ABSTRACT
In spite of the attempts made by some studies to explore access to credit and its effect on output of small scale farmers in Nigeria, most of these studies did not apply the widely accepted impact assessment methodologies and therefore, may be subject to serious problems due to sample selection bias. This problem inspired this study which seeks to find the demographic and socio-economic features of small scale farmers in Nigeria which significantly determine their access to credit and the effect of credit access on the output of theses farmers, and a further attempt was made to check whether or not the poverty and marital statuses of small scale farmers who accessed credit caused a significant difference in their output using Instrumental Variable(IV) and Heckman Two-Step Estimation Techniques to correct for endogeneity and sample selection biases. Both the first stage of IV and first step of Heckman approach revealed that value of land, household size and the highest level of education of small scale farmers were, at 5% level, the significant determinants of their access to credit. Both techniques agree that household size, acreage cultivated, age in years, years of experience, sex and total annual income of the small scale farmers were the variables that significantly influence their output at 5% level. However, they disagree on the effects of the highest level of education and marital status of these farmers on their outputs. While Heckman estimated them to have significant effect on small scale farmers’ output, the generalized method of moments showed they are not significant, even at 10% level, at determining the output of theses farmers. They also agreed that credit access, which has a negative significant effect on output at only 10% level, does not significantly impact output of small scale farmers at 5% level of significance. Again, among the small scale farmers who accessed credit, there were significant differences in their outputs due to their poverty and marital statuses. This study suggests that government and private financial institutions should consider improving their (financial) services to small scale farmers to boost their performance.
CHAPTER ONE INTRODUCTION
1.1 BACKGROUND TO THE STUDY
Agriculture is the mainstay of most developing nations’ economies. It accounts for about 70 percent of full-time employment, 33 percent of national income and about 40 percent of African countries’ total export earnings (Otsuka, Larson & Hazel, 2013). Agricultural sector is fundamental to the provision of food for human development and raw materials for industries. In Nigeria, agriculture has great potential for growth. This comes from the country’s abundant natural resources, particularly land, and the large yield gap that we can explore to increase food security and reduce poverty (AGRA, 2013). The proportion of rural poverty is the highest in Sub-Saharan Africa and it also has the greatest potential for smallholder agriculture-led poverty reduction (Christiaensen, Demery & Kuhl, 2011). Christiaensen et al. (2011), also found that a 1% increase in agricultural per capita Gross Domestic Product (GDP) reduced the poverty gap five times more than a 1% increase in GDP per capita in other sectors, mainly among the poorest people who, mainly, are small scale farmers. Since agriculture employs a large number of people in Nigeria, increasing productivity is essential to eradicating extreme hunger, poverty reduction and ensuring food security (Chigbu, 2004). The Sub-Saharan Africa countries (Nigeria inclusive) invest, on average, only 5-7% of public expenditure in agriculture, compared to 8-10% in Asia (RESAKSS, 2010), whereas in the 2003 Maputo Declaration, African Heads of State committed to increasing expenditures on agriculture to 10 percent of their national budgets (Diao, Thurlow, Benin & Fan, 2012).

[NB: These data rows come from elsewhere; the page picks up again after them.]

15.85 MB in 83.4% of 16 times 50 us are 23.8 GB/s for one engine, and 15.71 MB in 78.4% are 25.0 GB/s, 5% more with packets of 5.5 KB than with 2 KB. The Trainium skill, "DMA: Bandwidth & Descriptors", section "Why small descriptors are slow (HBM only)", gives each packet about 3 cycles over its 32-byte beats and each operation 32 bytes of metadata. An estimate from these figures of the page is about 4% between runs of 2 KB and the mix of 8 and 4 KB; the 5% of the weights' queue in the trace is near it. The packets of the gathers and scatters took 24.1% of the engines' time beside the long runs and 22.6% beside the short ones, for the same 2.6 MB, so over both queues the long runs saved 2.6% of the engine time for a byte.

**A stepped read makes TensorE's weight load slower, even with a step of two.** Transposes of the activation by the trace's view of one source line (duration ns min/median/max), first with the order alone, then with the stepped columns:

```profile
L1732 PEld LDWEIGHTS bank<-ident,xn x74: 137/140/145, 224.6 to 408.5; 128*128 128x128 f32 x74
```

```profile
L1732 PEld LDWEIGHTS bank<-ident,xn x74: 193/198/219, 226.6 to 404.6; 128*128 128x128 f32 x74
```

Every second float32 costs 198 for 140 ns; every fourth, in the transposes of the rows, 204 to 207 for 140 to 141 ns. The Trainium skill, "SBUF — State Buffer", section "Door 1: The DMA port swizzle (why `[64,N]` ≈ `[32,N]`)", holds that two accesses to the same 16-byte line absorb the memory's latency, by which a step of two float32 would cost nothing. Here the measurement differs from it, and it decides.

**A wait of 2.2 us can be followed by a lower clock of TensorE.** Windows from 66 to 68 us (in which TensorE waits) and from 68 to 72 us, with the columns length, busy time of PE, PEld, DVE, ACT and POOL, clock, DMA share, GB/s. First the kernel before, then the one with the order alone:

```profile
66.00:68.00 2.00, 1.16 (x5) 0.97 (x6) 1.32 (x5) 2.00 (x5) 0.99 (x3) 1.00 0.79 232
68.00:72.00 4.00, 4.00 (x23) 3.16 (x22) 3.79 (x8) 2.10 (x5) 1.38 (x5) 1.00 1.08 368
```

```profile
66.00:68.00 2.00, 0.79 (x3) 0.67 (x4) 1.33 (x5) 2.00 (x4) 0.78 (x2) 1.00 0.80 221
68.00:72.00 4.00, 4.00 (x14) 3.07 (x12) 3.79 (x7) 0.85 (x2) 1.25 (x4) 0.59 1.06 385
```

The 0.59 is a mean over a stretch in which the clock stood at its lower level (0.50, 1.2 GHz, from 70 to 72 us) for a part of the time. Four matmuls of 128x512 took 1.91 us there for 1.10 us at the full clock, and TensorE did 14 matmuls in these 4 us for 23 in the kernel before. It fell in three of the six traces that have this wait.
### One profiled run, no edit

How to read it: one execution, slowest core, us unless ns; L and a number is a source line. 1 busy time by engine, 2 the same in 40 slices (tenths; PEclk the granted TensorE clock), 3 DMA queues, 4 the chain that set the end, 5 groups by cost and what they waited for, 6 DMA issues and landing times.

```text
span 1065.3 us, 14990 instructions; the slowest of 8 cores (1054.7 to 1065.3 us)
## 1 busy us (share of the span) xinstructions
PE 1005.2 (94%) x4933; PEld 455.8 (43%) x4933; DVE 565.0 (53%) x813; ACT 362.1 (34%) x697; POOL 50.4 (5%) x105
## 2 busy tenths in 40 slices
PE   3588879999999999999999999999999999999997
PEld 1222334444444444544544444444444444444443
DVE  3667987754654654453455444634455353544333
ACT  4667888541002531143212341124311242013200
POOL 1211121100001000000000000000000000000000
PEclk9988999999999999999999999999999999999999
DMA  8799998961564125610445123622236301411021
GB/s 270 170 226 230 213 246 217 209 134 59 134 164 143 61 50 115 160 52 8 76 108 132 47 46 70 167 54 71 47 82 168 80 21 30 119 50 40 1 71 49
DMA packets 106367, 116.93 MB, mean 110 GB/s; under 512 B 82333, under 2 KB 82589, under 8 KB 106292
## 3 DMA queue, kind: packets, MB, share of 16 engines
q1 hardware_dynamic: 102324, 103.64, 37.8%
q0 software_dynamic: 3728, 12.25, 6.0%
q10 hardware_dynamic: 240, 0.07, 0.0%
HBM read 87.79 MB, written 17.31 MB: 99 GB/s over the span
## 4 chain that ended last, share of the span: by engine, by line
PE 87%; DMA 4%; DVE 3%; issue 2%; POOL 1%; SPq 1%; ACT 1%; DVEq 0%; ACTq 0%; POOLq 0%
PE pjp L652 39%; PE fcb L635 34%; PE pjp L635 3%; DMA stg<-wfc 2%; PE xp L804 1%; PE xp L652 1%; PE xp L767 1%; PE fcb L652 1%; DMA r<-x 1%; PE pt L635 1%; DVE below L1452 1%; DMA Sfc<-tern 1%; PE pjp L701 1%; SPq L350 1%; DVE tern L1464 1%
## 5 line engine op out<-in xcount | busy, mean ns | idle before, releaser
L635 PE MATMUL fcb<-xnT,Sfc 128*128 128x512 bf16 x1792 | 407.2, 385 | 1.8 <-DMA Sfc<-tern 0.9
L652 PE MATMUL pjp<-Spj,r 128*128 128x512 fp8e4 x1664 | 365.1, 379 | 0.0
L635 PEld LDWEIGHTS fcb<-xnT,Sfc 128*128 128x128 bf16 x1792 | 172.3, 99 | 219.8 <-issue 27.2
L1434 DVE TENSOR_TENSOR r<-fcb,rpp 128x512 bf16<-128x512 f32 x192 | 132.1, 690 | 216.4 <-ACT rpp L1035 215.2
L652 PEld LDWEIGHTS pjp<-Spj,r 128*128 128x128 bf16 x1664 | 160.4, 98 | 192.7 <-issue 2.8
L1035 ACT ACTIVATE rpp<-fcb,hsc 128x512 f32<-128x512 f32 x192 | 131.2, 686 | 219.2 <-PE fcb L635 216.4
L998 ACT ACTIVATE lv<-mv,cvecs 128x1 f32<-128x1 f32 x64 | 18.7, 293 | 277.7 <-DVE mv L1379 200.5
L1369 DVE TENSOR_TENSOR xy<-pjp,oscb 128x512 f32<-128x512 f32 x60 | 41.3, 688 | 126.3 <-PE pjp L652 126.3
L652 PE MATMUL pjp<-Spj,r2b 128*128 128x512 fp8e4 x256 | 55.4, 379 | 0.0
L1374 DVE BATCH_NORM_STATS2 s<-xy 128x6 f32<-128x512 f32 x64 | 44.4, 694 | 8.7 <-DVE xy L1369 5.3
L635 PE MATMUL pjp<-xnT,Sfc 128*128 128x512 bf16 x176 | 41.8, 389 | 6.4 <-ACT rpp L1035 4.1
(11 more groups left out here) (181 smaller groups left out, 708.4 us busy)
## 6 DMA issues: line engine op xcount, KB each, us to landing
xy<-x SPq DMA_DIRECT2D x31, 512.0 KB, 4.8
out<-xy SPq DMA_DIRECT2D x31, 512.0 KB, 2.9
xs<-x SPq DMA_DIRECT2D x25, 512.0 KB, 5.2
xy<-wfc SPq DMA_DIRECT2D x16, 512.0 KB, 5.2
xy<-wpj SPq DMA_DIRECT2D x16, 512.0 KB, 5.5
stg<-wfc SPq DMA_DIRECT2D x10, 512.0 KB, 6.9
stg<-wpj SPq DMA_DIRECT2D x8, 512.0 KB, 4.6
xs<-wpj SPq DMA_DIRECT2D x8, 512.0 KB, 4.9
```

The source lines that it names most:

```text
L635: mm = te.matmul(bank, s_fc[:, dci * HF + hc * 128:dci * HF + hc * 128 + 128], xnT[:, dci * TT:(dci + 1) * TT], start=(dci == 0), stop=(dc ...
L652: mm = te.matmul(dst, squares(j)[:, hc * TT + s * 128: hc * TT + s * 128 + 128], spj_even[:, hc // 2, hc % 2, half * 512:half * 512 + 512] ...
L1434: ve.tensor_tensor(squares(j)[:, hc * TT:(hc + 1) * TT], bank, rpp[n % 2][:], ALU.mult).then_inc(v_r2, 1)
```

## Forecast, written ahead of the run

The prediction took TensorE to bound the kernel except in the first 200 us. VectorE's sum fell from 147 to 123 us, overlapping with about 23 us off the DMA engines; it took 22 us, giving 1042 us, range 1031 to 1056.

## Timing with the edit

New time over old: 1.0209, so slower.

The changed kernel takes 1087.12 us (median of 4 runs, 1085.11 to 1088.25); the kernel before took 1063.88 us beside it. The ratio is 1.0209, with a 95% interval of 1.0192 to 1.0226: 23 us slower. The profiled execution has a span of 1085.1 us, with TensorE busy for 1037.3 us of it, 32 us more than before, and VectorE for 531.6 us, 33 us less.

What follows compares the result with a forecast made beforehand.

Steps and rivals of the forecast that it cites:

However, small scale farming contributes to the national objective of employment opportunities creation and income generation by providing a source of livelihood for the
majority of low-income households in Nigeria. Despite these significant roles played by the sector, the small scale farmers have, over the years, experienced many constraints that have limited the achievement of their full potentials. The figure 1 below shows clearly, that the contribution of agriculture to the Gross Domestic Product has been less than N400 Billion since 1981.
FIGURE 1: Contribution of Agriculture to Gross Domestic Product
400.00
350.00
300.00
250.00
200.00
150.00
100.00
50.00
0.00
Year
Source: Author’s Plot Using Excel and Data From CBN Statistical Bulletin, 2014.
From the figure 2 on the next page, agricultural sector has always received the least from the commercial banks since 2008.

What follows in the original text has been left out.